KUALA LUMPUR: Malaysia needs an Office for Standards in Education, Children’s Service and Skills (Ofsted) to regulate and monitor the quality of early years and children’s social care services.

Childhood care and education expert Professor Dr Sopia Md Yassin says focus should first be given to Ofsted’s responsibility in inspecting childcare centres and teacher training programmes.

She urges the government to emulate Ofsted’s model in the United Kingdom.

Ofsted is a non-ministerial department of the UK government.

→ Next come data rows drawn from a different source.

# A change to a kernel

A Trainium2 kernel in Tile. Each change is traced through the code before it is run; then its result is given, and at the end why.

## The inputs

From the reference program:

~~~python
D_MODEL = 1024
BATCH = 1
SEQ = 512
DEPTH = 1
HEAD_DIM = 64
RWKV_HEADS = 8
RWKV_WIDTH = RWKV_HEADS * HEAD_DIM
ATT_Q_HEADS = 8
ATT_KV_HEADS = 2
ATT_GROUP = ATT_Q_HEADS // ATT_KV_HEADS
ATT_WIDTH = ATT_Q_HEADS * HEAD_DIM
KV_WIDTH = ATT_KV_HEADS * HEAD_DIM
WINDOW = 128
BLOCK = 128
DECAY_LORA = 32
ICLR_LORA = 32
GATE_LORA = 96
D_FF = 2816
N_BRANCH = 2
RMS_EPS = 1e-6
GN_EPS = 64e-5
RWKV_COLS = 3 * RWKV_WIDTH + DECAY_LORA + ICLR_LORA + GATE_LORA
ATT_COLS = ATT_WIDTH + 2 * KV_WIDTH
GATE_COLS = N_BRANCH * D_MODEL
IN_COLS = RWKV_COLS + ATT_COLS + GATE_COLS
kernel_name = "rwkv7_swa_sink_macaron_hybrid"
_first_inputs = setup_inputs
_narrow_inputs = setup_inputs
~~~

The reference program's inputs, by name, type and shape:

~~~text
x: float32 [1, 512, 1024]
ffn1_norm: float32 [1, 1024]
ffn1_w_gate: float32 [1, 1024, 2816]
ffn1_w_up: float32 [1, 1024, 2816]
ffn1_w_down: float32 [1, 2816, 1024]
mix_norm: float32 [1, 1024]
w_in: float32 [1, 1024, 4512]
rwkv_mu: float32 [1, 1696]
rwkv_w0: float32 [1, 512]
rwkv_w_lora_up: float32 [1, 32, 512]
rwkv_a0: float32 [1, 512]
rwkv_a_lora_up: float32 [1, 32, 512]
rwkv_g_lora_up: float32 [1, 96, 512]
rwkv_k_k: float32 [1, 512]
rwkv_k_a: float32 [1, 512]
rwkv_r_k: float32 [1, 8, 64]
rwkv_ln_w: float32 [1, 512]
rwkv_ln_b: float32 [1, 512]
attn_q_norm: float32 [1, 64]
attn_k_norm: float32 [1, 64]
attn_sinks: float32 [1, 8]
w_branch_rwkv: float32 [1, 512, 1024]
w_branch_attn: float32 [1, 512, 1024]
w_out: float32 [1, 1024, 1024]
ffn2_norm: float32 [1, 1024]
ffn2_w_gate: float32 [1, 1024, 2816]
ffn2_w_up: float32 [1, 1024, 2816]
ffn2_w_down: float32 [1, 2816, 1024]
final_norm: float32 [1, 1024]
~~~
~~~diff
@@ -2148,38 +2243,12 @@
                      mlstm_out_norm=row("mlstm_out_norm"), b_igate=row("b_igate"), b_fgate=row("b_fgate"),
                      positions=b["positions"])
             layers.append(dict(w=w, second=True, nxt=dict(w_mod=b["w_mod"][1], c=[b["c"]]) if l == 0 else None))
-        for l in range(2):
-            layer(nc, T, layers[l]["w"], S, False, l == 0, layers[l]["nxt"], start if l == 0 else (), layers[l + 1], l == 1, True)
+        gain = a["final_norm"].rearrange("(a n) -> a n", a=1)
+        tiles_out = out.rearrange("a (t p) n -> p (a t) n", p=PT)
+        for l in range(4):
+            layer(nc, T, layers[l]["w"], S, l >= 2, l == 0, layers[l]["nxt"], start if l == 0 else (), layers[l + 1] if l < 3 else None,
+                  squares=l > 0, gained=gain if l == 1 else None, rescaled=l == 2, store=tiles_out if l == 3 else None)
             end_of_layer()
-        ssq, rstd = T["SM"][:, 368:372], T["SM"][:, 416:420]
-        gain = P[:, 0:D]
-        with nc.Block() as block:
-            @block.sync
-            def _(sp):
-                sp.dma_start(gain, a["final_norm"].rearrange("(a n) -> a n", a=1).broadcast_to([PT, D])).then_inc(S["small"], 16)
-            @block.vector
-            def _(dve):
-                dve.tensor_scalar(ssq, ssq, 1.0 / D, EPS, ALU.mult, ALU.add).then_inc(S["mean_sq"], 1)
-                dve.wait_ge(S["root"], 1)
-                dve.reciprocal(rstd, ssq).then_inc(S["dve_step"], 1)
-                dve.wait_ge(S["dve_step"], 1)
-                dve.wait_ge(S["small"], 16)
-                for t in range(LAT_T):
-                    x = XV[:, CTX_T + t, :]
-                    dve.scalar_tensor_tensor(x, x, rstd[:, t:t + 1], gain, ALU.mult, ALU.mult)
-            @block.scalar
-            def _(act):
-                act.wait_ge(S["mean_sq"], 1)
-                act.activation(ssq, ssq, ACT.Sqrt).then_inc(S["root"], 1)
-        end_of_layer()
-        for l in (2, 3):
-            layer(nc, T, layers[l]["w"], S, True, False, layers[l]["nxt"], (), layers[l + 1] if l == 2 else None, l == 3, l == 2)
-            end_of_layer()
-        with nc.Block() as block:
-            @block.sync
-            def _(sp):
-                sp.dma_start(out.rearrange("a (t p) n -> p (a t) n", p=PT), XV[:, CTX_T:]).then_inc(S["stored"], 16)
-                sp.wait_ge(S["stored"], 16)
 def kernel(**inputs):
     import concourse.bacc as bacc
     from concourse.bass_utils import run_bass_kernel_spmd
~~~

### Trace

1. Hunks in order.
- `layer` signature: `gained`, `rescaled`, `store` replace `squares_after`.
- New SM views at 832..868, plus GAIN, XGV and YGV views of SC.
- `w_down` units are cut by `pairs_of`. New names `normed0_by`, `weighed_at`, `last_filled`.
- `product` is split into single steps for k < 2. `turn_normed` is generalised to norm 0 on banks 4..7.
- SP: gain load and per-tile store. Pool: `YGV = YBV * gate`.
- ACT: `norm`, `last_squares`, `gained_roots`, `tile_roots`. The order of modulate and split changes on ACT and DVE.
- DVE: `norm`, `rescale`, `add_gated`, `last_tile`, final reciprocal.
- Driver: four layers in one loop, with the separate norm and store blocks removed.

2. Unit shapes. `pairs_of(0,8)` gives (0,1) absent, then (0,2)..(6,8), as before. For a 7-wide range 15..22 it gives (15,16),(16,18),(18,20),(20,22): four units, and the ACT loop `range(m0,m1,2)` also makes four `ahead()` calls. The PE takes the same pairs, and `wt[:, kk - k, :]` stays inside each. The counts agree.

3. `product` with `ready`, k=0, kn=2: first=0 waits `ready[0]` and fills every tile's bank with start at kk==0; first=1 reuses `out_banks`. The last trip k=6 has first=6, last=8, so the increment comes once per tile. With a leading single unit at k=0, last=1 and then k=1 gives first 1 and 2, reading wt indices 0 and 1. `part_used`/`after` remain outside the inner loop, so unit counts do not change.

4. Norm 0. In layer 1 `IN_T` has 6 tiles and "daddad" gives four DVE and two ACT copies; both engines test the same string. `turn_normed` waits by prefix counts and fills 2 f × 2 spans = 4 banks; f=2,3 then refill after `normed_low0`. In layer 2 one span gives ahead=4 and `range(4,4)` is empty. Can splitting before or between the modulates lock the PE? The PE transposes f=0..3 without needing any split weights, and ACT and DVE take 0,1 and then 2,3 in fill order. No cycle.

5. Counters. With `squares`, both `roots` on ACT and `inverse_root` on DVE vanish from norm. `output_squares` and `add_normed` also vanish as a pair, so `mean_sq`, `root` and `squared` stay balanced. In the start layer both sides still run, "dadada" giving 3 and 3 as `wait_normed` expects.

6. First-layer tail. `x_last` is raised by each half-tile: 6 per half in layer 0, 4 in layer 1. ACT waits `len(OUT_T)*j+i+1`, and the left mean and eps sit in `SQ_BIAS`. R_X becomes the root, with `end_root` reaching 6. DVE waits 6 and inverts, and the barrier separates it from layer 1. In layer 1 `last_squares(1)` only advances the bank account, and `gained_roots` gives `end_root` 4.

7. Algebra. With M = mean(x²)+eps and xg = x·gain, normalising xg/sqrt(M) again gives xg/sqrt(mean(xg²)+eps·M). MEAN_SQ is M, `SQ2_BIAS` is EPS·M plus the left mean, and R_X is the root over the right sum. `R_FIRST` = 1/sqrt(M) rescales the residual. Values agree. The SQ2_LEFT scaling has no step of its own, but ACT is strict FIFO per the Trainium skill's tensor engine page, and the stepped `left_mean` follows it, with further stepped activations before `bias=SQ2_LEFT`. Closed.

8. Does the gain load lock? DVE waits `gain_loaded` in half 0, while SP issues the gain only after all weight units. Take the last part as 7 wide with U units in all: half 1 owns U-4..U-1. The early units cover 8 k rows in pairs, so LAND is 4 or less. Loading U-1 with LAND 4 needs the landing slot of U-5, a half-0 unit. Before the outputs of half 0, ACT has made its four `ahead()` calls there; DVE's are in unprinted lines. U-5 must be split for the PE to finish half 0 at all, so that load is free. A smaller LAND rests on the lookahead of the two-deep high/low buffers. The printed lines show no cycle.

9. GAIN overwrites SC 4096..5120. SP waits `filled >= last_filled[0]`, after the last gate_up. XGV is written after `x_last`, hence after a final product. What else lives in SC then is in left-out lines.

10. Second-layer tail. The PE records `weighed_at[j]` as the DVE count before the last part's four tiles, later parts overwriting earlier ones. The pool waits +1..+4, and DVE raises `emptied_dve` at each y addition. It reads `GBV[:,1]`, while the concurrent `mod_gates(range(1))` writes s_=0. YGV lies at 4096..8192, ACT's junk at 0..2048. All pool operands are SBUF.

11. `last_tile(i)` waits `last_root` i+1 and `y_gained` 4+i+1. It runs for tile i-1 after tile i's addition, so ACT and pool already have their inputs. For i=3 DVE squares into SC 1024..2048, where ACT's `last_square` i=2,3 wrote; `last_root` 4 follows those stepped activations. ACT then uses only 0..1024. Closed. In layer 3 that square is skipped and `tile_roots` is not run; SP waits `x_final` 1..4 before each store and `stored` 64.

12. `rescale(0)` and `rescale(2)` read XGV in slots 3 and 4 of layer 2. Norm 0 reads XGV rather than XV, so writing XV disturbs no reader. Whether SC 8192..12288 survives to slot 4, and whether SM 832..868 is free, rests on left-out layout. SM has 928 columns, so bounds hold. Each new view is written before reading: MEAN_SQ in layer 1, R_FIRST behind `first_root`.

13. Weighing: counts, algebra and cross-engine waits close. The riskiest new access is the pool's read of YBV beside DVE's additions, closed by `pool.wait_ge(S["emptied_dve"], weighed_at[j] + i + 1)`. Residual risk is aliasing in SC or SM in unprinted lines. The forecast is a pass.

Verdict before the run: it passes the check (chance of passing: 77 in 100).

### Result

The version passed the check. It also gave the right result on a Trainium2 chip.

It reports directly to Parliament, Sopia says, and its reports are free of bias.

She says the organisation’s reports and rating of centres are public and uploaded online.

“It gives some kind of assurance that the childcare centre you are looking at has a certain level of quality.

“Every time parents want to send their child to a school, they can check the website to see its rating, whether it’s satisfactory or not.

“In return, this will motivate childcare centres to work hard to move up the ladder.

“It is not easy to obtain an outstanding or satisfactory rating, thus, they would have to do a lot to be better.”

Sopia, who retired from the National Child Development Research Centre of Universiti Pendidikan Sultan Idris in September, says Malaysia has something similar to Ofsted, called the Permata Negara Quality Assurance System (Permata Q).

Launched in May 2017 by Datin Seri Rosmah Mansor, wife of the then prime minister Datuk Seri Najib Razak, Permata Q’s purpose was to evaluate the effectiveness of the Permata Negara curriculum implemented by government-run nurseries and those registered with the Welfare Department.

It was introduced to ensure implementation of Permata Negara’s curriculum was consistent with the concept, philosophy and criteria set by Permata.

Rosmah, who was Permata patron, had said Permata Q had six standard quality components to ensure it was a comprehensive and complete assessment that covered management, learning, assessment, baby care and human resources.

“The Permata Q system is also aimed at benchmarking nurseries to determine their quality,” Rosmah had said.

Sources close to the programme say funding was stopped last year.

They say this made it difficult to carry out work.

“It made it difficult for inspecting officers to do their job as they needed to travel from one nursery or kindergarten to another. No work could be done in the end,” one source says.

Sopia urges the government to empower Permata Q and emulate Ofsted so that it can play a big role in the Malaysian childcare system.